Une chronique de Martin
Je m'étais promis de lire le livre avant de voir le film. J'étais finalement arrivé à la moitié quand j'ai vu Sur la route, l'adaptation jugée impossible du roman culte de Jack Kerouac. Quant à savoir maintenant si la génération beat y retrouve ses petits, je préfère laisser ses enfants en juger. Ce que je dis, c'est que le long-métrage m'a plu, peut-être un peu moins que le texte dont il s'inspire néanmoins très largement - avec quelques ajustements et raccourcis. Certains m'ont surpris, mais aucun n'a troublé ma pudeur littéraire.
On retrouve donc bien Sal Paradise, jeune écrivain dans l'Amérique de la fin des années 40. Pour le meilleur et pour le pire, sa rencontre avec Dean Moriarty marque un tournant dans son existence. Fasciné par son cadet, il va un temps délaisser sa machine à écrire au profit d'une expérience de vie à nulle autre pareille. Ensemble et souvent avec les filles qui croiseront leur chemin, les garçons vont traverser les États-Unis de part en part, à plusieurs reprises. Sur la route est aussi un décalque romancé de ce que Jack Kerouac a lui-même vécu. Les kilomètres s'accumulent ici à un rythme encore plus frénétique que les conquêtes, les beuveries ou les shoots à la benzédrine. Itinéraire de deux enfants du siècle, ne revendiquant rien et voulant tout connaître. Les Beatles me pardonneront d'avoir utilisé le titre d'une de leurs chansons pour ma chronique: le parcours effectué n'apparaît pas nostalgique. Il est visiblement sa propre justification.

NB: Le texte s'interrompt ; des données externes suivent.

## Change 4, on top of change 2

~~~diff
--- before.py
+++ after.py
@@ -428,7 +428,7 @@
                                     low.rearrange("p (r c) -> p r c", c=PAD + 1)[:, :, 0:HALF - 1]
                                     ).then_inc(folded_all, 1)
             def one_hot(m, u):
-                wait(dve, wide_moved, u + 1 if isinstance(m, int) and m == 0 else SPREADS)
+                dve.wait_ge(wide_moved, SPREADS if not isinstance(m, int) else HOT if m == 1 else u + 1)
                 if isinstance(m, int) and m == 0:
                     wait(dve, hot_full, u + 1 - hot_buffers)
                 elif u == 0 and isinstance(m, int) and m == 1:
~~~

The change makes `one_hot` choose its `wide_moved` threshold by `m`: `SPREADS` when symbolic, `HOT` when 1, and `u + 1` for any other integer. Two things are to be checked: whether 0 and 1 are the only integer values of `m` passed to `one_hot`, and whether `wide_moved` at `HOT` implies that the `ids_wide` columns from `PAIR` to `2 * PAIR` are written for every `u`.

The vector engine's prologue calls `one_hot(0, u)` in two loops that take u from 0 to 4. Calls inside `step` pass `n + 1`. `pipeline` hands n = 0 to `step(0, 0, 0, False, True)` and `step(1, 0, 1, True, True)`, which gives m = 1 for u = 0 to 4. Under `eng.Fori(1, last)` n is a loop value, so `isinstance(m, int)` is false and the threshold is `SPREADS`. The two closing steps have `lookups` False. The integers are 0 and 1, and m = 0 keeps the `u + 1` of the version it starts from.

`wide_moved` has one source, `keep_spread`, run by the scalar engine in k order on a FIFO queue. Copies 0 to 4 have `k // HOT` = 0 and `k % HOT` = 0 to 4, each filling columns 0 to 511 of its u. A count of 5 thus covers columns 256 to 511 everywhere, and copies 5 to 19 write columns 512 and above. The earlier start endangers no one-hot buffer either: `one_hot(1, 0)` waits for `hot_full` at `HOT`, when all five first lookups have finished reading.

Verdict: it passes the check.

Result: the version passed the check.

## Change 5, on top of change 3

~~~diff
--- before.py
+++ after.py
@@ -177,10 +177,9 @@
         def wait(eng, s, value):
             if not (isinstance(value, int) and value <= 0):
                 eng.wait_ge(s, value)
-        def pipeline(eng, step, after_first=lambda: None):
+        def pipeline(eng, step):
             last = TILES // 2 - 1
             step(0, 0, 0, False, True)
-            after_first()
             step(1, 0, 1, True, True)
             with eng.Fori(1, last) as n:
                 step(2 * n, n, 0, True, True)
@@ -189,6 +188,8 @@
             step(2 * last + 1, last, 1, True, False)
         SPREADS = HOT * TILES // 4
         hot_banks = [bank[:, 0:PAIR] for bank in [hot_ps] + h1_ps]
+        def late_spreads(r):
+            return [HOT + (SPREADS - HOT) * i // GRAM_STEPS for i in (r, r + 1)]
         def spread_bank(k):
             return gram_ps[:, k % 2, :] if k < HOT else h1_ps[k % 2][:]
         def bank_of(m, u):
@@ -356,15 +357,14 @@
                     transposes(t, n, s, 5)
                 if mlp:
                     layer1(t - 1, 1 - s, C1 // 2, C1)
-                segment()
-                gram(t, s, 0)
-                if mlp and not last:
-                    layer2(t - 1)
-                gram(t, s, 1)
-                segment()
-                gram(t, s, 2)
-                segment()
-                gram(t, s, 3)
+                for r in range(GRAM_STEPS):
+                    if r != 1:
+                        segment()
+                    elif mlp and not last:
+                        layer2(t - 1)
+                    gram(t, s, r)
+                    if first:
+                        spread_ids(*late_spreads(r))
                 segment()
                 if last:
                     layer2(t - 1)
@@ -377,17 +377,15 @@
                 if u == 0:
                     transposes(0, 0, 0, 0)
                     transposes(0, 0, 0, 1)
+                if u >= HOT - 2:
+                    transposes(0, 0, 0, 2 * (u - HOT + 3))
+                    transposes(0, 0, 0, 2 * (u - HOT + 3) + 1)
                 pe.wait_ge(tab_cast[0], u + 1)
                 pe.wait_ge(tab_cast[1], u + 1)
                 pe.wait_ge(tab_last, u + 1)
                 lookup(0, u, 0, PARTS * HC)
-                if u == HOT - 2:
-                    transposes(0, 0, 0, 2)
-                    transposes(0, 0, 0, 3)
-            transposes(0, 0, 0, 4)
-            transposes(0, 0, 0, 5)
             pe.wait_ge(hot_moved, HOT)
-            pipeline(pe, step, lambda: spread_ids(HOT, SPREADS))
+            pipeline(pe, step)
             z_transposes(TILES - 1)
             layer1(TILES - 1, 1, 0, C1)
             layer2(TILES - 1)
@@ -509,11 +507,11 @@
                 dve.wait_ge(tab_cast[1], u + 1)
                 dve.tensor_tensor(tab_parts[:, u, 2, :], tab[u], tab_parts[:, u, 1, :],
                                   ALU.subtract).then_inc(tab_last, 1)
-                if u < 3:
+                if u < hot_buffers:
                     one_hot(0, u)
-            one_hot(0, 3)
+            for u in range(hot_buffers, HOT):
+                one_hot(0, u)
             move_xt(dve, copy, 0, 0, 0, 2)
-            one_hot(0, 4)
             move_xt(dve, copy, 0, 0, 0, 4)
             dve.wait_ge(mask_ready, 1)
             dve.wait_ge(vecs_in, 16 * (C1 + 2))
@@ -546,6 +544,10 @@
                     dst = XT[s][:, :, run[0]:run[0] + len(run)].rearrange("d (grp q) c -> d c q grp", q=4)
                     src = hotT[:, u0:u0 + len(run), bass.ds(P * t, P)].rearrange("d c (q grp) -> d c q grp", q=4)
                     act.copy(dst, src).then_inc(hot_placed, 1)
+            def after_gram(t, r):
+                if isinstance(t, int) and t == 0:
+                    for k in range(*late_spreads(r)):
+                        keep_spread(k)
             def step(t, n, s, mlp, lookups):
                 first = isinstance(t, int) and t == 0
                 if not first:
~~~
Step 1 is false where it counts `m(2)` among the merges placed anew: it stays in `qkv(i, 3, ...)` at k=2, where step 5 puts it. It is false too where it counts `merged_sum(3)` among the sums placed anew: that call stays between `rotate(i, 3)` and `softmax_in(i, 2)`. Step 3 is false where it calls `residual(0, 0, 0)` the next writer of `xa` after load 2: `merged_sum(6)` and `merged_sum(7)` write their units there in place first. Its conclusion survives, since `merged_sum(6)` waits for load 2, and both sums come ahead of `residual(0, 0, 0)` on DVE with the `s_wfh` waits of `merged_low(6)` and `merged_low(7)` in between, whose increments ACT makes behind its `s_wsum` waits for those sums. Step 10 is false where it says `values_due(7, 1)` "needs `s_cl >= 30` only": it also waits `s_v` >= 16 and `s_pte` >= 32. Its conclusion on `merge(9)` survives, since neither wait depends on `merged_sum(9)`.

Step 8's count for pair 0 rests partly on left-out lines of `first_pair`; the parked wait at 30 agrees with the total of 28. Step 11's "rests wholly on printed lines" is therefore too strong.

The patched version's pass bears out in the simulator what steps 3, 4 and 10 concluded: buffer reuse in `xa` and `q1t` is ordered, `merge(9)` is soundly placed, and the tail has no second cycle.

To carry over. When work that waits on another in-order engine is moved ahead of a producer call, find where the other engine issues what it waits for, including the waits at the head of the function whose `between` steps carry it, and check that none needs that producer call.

Que répondre à ceux qui trouvent le film raté ? Peut-être simplement qu'ils feraient bien de sortir un peu le nez de leurs bouquins. Plusieurs réalisateurs ont voulu adapter Sur la route et ont renoncé devant la difficulté de la tâche. Si Francis Ford Coppola lui-même apparaît au générique, c'est "juste" comme producteur: propriétaire des droits, le maître américain s'est incliné devant un cinéaste brésilien, connu d'ailleurs pour d'autres road movies, quand il a fallu faire tourner la caméra. Le résultat est ma foi des plus honorables.
L'interprétation est bonne, sans être pour autant digne de l'Oscar. Encore loin d'être des stars, Garrett Hedlund et Sam Riley, âgés respectivement de 28 et 32 ans, m'ont convaincu. Je ne vois pas trop ce que je pourrais reprocher à Kristen Stewart: si j'ai lu qu'elle jouait beaucoup sur le côté sexuel de son personnage, j'ajouterais simplement qu'elle est en cela assez conforme à la Marylou de papier. D'autres noms apportent un plus, tels Kirsten Dunst, Viggo Mortensen ou un très étonnant Steve Buscemi. La photo, que signe le Français Éric Gautier, est elle tout à fait impeccable. La perfection absolue n'étant pas de ce monde, je passe sur les quelques outrances mélodramatiques, pourtant absentes du roman. Après deux heures passées en voiture, le dénouement arrive peut-être un peu trop vite pour ne pas paraître quelque peu artificiel. C'est l'occasion idéale pour se plonger dans le texte de Kerouac, lui-même un sacré voyage.
Sur la route
Film américain de Walter Salles (2012)
Un autre film de la cuvée cannoise de cette année, reparti bredouille de la Croisette. Aux amateurs de road movies, je peux conseiller deux films: les magnifiques Thelma et Louise, côté filles, ou bien Into the wild, pour la grande aventure en solo et aux images signées d'ailleurs du même chef photo. J'ai bien l'intention de découvrir tôt ou tard Carnets de voyage, régulièrement cité comme le film-phare de Walter Salles, inscrit dans les pas d'un dénommé Ernesto Guevara.